Automotive Assembly / Plastics Assembly

New Carbon-Fiber Process Allows Mass-Production

Traditionally, it has been difficult to manufacture large quantities of carbon-fiber composites. That drawback has hindered widescale use of the lightweight material in the mainstream auto industry. However, engineers in Germany have developed a new process that makes it possible to use injection-molding technology.

Continuous fiber-reinforced composites with thermoplastic matrix resins are very well suited for use in automotive manufacturing. But, it has traditionally only been possible to use injection-molding for fiber-reinforced composites made of short fibers or long fibers.

“It has been very laborious to manufacture fiber-reinforced composites with a thermoplastic matrix in large quantities,” says Lars Fredrik Berg, project manager at the Fraunhofer Institute for Chemical Technology ( ICT). “On one hand, the textile-like dense continuous fiber-reinforced structures are difficult to shape. [And], joining the continuous fibers with a highly viscous thermoplastic matrix material is a highly complex process. To date, there is no economically profitable production technology for large-volume component series.”

However, Berg and his colleagues believe they have found a solution. Working in conjunction with engineers at the Technology Center for Lightweight Composites at Engel Austria GmbH, they recently created a prototype injection-molding machine.

“Continuous fiber-reinforced composite structures can be fed into the prototype machine and be impregnated with a very low viscosity plastics matrix,” claims Berg. “We have developed a process in which the in-situ polymerization of thermoplastic matrix materials works.

“We allow monomers, which are highly reactive molecules, to polymerize directly in the machine,” explains Berg. “The monomers have a shorter molecule chain than polymers, and therefore a lower viscosity.
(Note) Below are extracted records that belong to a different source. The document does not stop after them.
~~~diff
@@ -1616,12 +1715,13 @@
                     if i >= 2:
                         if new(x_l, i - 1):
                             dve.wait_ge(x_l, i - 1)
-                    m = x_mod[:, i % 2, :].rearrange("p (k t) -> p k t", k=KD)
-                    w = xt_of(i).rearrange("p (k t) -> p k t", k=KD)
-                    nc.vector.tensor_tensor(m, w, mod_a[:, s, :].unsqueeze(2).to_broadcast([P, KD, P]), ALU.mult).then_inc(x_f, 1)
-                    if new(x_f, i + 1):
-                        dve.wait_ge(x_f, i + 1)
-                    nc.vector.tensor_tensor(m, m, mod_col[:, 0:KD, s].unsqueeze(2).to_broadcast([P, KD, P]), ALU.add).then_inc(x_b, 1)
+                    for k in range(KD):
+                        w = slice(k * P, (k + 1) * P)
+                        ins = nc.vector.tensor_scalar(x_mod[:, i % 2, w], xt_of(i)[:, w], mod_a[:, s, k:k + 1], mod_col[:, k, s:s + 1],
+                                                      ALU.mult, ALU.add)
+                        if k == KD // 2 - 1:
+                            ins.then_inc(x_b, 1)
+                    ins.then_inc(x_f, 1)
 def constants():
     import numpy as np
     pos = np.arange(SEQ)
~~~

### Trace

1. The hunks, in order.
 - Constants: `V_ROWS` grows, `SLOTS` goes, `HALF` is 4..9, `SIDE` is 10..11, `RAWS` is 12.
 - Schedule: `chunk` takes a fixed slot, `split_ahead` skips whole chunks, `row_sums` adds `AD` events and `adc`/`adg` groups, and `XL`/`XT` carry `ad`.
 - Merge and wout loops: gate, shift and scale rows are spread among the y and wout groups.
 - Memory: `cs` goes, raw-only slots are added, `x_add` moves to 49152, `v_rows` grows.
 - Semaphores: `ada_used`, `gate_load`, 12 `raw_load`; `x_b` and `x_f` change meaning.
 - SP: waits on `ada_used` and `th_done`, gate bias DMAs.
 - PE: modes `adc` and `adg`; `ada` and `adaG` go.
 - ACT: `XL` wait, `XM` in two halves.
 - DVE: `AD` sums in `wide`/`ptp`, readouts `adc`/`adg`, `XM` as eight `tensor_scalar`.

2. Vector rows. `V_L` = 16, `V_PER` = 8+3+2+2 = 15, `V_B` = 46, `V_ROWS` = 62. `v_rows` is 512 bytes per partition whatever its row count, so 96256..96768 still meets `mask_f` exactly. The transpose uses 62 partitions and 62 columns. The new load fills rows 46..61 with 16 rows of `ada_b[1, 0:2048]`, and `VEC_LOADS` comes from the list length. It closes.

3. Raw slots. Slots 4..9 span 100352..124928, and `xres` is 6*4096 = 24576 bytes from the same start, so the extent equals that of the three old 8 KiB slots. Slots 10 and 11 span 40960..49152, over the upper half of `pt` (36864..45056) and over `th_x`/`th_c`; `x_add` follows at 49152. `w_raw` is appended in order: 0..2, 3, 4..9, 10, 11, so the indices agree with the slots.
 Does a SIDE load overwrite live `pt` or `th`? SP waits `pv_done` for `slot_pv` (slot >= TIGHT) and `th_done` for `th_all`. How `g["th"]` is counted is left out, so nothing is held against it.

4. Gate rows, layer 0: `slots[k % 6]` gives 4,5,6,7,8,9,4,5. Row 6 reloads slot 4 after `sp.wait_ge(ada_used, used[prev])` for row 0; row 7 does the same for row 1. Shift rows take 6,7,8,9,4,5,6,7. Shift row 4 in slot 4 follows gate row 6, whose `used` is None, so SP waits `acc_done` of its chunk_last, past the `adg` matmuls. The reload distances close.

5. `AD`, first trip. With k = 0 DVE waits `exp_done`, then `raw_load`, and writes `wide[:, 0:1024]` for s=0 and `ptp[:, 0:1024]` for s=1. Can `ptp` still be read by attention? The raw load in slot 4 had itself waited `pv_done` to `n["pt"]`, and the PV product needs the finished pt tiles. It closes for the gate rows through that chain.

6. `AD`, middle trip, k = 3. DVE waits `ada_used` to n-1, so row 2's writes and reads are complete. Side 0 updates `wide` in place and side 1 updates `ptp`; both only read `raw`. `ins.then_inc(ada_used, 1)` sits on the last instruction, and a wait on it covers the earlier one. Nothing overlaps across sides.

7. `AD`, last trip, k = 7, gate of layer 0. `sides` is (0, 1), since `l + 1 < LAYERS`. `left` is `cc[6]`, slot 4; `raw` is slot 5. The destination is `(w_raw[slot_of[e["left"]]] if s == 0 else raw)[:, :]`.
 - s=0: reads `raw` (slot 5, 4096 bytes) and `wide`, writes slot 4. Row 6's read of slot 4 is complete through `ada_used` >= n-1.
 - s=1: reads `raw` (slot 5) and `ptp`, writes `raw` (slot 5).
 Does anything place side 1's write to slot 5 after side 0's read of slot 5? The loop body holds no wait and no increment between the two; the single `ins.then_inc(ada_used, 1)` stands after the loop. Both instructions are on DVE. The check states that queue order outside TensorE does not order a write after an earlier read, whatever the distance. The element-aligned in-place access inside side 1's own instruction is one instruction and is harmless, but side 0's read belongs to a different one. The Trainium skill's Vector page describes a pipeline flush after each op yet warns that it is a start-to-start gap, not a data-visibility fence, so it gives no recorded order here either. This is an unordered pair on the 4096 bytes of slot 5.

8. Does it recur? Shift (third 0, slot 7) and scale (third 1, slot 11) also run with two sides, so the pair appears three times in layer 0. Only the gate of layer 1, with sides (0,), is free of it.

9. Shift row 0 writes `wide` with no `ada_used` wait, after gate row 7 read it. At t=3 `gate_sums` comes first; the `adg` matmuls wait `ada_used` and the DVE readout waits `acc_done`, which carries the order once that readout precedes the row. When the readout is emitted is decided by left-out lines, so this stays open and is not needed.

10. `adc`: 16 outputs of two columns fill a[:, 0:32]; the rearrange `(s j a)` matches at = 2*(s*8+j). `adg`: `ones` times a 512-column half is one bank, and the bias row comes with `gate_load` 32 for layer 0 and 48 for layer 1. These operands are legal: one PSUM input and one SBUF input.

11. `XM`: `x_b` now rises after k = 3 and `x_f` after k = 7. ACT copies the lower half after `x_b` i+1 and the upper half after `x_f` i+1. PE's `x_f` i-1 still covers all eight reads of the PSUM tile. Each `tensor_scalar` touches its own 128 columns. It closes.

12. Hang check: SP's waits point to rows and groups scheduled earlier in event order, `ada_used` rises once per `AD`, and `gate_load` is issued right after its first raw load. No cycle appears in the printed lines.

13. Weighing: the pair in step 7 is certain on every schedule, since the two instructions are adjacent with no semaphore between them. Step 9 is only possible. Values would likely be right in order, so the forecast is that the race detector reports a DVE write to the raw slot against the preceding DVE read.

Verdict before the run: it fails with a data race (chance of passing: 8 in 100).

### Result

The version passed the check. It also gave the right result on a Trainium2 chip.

“When being processed, the viscosity of the reactive plastics matrix is similar to that of water,” Berg points out. “This means that the fiber structures can be wetted down in an ideal manner, without displacing the structures in the form.”

 The prototype injection-molding machine has already been used to make several types of auto parts, such as a brake pedal insert made out of fiberglass-reinforced polyamide.